▸ **TASK REQUIREMENTS**
Make an exact copy of the lines starting at the top of the listing below and ending at the line that contains "[1, 1] is new.", inclusive.

-- RAW DATA follows --

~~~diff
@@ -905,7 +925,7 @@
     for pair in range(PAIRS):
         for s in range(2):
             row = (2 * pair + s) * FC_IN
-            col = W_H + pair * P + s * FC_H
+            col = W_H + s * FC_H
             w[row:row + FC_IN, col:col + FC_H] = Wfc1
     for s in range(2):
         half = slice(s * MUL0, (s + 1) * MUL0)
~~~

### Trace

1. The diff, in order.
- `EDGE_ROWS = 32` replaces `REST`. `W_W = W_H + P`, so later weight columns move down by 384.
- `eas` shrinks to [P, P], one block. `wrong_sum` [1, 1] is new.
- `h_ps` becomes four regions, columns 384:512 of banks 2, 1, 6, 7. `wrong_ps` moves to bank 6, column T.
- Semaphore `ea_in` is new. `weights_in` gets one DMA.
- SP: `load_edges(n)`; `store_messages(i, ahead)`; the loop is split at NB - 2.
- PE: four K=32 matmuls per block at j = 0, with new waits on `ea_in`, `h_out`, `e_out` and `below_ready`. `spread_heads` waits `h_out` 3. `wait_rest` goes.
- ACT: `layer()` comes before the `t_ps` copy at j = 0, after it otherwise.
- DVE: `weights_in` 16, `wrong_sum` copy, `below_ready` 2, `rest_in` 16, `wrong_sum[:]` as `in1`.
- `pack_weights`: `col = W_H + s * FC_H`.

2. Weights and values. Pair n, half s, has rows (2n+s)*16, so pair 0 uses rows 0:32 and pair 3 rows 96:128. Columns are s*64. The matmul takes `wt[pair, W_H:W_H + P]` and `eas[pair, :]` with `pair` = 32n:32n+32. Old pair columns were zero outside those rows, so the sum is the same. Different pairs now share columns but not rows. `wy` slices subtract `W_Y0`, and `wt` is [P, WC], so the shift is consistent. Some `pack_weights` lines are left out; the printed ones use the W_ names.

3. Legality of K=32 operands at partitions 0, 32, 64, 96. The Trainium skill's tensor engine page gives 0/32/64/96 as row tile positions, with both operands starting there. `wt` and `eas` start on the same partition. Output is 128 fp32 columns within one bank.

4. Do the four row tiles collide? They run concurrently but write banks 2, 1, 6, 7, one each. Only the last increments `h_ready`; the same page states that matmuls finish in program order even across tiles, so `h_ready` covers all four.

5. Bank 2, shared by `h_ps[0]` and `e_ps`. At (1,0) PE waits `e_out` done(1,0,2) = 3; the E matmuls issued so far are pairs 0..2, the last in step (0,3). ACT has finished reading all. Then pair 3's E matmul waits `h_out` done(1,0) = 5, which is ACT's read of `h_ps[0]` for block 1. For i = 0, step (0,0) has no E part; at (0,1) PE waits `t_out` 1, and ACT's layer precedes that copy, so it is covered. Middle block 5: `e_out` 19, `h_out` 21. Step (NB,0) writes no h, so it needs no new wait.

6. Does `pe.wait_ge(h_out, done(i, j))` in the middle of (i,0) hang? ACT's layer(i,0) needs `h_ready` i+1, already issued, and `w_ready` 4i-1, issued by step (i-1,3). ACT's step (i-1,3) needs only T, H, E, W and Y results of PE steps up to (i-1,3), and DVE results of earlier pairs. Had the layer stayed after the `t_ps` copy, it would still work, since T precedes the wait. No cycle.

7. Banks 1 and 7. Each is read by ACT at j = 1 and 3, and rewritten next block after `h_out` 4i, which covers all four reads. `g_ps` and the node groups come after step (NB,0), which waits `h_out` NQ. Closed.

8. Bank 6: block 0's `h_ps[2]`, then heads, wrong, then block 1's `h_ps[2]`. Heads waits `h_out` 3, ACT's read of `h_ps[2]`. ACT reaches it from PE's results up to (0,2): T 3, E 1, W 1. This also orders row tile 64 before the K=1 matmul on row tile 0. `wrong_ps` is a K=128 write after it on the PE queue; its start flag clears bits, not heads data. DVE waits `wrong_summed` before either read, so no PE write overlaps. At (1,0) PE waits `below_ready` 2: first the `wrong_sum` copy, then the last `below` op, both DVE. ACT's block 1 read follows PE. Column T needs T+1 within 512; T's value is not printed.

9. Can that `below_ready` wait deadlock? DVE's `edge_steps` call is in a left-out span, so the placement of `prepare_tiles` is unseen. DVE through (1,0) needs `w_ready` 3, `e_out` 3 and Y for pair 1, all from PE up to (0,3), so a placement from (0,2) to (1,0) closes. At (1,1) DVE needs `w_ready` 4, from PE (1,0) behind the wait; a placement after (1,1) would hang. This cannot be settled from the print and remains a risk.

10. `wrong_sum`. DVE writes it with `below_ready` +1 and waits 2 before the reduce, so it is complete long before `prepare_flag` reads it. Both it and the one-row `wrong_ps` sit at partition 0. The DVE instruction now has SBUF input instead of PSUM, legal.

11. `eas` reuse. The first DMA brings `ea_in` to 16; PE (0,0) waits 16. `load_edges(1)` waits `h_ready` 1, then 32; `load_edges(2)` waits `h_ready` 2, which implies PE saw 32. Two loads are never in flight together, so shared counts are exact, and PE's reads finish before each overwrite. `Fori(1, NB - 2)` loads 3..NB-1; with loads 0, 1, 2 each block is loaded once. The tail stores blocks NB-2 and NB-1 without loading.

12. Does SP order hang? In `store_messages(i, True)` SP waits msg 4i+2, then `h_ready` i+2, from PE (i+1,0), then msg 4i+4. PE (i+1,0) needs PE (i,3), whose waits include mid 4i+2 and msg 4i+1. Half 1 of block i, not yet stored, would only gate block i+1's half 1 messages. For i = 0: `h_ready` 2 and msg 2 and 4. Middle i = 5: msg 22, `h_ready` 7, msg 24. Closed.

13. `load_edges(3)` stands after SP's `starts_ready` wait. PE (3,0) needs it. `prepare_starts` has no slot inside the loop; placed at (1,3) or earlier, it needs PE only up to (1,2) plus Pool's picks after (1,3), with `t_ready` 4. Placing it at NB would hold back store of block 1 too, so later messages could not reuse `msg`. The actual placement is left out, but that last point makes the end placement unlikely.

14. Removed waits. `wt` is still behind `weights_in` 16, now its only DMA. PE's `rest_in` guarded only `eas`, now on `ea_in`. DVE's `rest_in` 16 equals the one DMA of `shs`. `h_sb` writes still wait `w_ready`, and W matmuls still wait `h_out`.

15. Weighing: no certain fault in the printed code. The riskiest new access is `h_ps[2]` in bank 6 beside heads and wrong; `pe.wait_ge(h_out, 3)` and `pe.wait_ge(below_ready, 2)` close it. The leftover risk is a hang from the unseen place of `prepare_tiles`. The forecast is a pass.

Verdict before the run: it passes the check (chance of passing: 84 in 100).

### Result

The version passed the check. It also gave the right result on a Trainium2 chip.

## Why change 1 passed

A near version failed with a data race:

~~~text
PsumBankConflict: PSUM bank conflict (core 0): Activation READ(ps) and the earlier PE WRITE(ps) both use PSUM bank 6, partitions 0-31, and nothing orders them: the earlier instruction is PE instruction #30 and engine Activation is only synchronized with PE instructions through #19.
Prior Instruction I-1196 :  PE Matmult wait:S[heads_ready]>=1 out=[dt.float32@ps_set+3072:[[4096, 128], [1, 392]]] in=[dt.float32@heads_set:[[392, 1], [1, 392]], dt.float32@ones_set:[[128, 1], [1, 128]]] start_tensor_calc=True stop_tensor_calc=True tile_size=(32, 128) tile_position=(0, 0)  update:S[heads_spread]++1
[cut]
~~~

-- RAW DATA concluded --

▸ **REPLY**
~~~diff
@@ -905,7 +925,7 @@
     for pair in range(PAIRS):
         for s in range(2):
             row = (2 * pair + s) * FC_IN
-            col = W_H + pair * P + s * FC_H
+            col = W_H + s * FC_H
             w[row:row + FC_IN, col:col + FC_H] = Wfc1
     for s in range(2):
         half = slice(s * MUL0, (s + 1) * MUL0)
~~~

### Trace

1. The diff, in order.
- `EDGE_ROWS = 32` replaces `REST`. `W_W = W_H + P`, so later weight columns move down by 384.
- `eas` shrinks to [P, P], one block. `wrong_sum` [1, 1] is new.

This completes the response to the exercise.